Of course, Cooper revised his memories years after Alan Moore used this idea as the whammo twist ending for "Watchmen."

My basic point is that NOTHING Cooper said was ever original. He stole everything he "revealed," sometimes word for word, even when his pilferings made no sense. And no matter how many times his burglaries were exposed, his asshole followers refused to admit that Cooper was lying.

Actually, there's a book to be written here. Cooper was hardly the only right-wing conspiracy theorist to heist ideas formulated by other people. Followers of Q have little idea that most of the things they believe are actually revised versions of theories first mooted decades ago, sometimes generations ago.

Casbott said...

I wonder if marked cards have been given to Trump.
He may even have been fed a whole bogus narrative, to mess with anyone he tries and sell secrets to.
Imagine the poor Russian debriefers who want to slap him so hard…
"Once again Donald, there is no such thing as The Stargate Program".

Anonymous said...

I know you won't credit Cooper for anything other than being a malevolent huckster (which he was, and wow was he super-envious of rival Alex Jones!) but Coop DID point the way for us "chronic skeptics" to discover and study the research of such authors as:

https://www.abebooks.com/servlet/BookDetailsPL?bi=30723179050&searchurl=sortby%3D17%26tn%3Dthe%2Bgreat%2Bufo%2Bhoax&cm_sp=snippet-_-srp1-_-title1

https://www.abebooks.com/servlet/BookDetailsPL?bi=30352528559&cm_sp=SEARCHREC-_-WIDGET-L-_-BDP-R&searchurl=kn%3Dspace%2Baliens%2Bfrom%2Bthe%2Bpentagon%26sortby%3D17

https://www.abebooks.com/servlet/BookDetailsPL?bi=30685186791&searchurl=kn%3DMILABS%26sortby%3D17&cm_sp=snippet-_-srp1-_-title6

Joseph Cannon said...

Pure junk, anon. Cooper was an absolute evil.
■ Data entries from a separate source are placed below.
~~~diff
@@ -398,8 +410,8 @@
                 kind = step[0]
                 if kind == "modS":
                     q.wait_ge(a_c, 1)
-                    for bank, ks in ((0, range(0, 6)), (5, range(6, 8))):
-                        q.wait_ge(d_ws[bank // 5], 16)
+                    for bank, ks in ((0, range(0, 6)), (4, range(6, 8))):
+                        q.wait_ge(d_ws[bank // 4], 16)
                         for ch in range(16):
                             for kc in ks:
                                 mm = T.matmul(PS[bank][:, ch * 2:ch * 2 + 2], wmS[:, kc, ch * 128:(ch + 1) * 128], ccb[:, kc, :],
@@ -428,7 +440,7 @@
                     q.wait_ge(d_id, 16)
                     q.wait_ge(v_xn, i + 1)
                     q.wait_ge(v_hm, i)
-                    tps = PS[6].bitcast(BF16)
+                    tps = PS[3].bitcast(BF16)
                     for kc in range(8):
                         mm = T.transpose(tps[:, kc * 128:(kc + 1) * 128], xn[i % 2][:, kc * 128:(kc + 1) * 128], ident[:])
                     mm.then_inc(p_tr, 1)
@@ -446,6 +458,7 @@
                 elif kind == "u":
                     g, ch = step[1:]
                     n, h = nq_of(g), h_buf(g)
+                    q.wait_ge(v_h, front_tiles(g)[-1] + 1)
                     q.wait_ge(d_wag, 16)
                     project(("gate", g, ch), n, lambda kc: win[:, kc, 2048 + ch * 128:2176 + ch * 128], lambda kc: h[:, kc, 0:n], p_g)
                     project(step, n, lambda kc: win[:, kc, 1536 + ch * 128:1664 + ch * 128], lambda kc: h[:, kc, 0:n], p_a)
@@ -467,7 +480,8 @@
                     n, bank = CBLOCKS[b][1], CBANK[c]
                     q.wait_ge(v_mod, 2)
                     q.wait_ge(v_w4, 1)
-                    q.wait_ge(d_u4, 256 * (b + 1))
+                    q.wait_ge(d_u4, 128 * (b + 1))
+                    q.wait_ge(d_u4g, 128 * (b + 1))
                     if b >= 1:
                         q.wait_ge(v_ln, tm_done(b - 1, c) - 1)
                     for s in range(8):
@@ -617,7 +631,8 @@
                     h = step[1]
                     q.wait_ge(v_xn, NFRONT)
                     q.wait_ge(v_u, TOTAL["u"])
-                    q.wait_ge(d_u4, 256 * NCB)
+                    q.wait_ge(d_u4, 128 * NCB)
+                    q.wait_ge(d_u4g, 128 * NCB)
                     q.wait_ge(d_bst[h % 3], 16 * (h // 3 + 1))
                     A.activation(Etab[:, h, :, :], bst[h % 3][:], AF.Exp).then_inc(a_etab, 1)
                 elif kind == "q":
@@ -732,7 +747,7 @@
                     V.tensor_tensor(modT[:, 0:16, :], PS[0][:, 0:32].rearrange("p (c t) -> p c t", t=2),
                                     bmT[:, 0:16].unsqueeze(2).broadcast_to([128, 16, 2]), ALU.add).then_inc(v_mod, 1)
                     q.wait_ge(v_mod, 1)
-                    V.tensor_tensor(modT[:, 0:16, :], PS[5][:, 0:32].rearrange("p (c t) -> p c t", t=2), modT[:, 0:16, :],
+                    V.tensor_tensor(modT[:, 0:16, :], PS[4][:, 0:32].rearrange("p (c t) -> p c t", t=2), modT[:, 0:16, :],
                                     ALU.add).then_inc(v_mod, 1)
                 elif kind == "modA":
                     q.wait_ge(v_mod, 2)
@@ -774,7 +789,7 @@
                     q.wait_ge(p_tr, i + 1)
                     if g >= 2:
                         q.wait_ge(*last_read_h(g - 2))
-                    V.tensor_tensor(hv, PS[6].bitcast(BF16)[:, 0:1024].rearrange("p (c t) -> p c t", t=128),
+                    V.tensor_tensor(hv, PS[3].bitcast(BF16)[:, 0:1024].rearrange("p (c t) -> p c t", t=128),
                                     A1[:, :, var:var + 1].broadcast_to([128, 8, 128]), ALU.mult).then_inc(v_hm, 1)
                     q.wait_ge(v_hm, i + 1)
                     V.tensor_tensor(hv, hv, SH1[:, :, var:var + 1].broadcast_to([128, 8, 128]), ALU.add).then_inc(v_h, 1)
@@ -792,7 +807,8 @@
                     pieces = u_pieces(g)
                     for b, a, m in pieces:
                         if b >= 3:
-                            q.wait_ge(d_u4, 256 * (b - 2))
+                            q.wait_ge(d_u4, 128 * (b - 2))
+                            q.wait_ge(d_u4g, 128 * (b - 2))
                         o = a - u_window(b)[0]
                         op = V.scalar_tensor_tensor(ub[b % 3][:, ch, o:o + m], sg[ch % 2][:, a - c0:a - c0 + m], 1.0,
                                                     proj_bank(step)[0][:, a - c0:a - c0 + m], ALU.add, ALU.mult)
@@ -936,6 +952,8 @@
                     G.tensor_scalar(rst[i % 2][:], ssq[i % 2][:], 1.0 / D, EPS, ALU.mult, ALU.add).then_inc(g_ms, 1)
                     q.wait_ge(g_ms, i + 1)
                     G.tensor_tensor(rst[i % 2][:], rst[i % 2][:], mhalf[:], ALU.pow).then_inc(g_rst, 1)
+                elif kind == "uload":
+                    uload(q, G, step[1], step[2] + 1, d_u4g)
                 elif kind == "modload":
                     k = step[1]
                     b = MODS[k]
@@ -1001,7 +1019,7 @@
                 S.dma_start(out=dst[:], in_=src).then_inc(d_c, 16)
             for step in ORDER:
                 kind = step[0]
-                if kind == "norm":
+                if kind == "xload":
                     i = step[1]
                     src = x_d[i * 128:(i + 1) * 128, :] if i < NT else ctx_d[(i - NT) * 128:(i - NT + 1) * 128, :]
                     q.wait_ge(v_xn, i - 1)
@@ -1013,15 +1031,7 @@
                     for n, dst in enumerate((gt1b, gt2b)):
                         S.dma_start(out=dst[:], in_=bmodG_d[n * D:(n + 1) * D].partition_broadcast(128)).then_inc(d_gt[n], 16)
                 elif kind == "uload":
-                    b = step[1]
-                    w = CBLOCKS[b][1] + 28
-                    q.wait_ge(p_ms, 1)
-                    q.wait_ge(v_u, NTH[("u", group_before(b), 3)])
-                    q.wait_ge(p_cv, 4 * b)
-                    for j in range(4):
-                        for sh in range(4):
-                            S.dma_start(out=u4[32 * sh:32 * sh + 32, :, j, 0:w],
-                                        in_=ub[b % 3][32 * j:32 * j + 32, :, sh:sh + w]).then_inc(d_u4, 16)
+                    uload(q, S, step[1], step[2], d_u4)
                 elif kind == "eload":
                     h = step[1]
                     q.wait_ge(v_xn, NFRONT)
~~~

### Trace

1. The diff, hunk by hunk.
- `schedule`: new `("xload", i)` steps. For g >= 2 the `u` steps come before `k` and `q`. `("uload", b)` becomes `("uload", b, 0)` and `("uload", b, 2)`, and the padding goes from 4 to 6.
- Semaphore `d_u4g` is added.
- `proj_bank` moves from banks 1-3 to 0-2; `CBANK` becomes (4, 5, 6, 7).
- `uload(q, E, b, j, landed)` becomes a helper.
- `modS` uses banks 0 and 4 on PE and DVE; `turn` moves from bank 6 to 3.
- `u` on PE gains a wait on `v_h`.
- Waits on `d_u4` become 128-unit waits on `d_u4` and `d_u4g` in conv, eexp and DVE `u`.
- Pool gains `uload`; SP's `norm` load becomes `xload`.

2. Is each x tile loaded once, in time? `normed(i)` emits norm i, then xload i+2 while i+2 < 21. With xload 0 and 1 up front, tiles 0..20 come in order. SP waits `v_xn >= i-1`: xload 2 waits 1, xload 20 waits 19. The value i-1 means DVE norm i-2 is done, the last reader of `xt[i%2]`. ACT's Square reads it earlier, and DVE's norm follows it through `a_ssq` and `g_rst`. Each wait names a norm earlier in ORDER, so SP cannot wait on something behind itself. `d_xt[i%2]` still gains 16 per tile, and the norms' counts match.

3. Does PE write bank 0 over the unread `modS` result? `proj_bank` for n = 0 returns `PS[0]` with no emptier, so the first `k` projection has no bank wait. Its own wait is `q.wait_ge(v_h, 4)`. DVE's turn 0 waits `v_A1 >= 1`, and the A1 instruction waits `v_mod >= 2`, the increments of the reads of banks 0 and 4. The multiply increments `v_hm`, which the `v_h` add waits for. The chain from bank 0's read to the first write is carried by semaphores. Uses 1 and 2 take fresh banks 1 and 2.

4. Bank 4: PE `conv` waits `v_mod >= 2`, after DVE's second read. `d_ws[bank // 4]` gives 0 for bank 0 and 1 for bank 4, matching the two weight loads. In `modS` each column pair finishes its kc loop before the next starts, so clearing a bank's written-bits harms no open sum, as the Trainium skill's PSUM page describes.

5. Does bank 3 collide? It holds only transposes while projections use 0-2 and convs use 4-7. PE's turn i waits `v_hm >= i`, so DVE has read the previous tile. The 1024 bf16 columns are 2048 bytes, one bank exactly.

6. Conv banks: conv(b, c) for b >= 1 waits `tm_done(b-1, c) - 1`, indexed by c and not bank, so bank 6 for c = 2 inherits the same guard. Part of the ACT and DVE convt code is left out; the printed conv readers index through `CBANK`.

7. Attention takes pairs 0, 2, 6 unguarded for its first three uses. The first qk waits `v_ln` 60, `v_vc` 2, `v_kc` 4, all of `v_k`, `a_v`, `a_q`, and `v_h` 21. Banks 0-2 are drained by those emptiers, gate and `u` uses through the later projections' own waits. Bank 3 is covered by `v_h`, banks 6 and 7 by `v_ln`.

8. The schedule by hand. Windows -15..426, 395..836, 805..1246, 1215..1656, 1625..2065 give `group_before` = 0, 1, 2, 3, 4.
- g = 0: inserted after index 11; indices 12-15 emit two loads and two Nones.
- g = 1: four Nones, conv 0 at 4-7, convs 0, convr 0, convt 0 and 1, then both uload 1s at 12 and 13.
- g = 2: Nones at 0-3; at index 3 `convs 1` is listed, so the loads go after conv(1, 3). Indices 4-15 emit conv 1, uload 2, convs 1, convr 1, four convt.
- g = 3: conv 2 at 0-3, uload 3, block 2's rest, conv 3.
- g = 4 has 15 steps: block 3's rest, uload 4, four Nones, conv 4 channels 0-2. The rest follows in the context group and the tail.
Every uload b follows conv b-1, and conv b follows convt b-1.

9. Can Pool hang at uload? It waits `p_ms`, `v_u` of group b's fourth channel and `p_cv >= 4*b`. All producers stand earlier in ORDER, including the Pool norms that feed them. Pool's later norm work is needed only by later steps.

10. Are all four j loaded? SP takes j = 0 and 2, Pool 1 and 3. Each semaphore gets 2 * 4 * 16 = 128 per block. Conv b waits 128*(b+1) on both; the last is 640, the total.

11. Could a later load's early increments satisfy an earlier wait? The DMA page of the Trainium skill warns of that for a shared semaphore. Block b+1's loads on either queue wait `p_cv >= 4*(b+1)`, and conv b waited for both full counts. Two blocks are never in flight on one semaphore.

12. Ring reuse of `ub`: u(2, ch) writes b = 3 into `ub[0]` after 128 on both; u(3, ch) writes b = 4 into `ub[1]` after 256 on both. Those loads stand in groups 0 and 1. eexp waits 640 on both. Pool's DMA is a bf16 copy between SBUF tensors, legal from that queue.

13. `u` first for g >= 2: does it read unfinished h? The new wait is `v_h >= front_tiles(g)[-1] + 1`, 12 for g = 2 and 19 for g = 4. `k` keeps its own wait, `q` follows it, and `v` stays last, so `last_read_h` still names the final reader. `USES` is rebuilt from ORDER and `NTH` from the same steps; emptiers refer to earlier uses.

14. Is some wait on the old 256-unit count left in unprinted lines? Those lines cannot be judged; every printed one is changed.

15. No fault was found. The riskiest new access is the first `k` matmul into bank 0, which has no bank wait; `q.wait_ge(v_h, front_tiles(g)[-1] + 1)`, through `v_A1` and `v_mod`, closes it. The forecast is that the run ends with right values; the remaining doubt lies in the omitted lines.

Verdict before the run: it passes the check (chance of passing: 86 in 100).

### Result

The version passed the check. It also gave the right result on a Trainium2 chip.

The fact that my readers immediately started to talk about him -- that HE was the knee-jerk reference point -- indicates the insidious appeal of fascist demagoguery.

Joseph Cannon said...

Added note: When I look back on this thread, I realize that I must never address this topic again. I wrote this post mainly because I wanted to say a few words about Angleton, who has always been one of my pet topics. And people IMMEDIATELY insisted on inserting fucking COOPER into the dialogue. I try to talk about something that matters, about something real, and people insist on switching over to nonsense. I serve you healthy chicken soup, and you say: "Nah. I'd rather eat dogshit."

Lesson learned. Gotta stick purely to politics. Bloggers CAN'T have fun.

Anonymous said...

Don’t stop being you.

Anonymous said...

agree with anon 8:29. please never stop being you, Joseph.

Anonymous said...

Agree with the last two comments. Cooper could be on one’s mind for obvious reasons just now, but omit him, if you want. He’s the sick uncle that keeps drawing an audience, for no good reason as demonstrated.

Do write about Angelton. He’s always interesting, disgusting and instructive. I can’t forget that he and Kim Philby were great “friends” and drinking buddies, no doubt.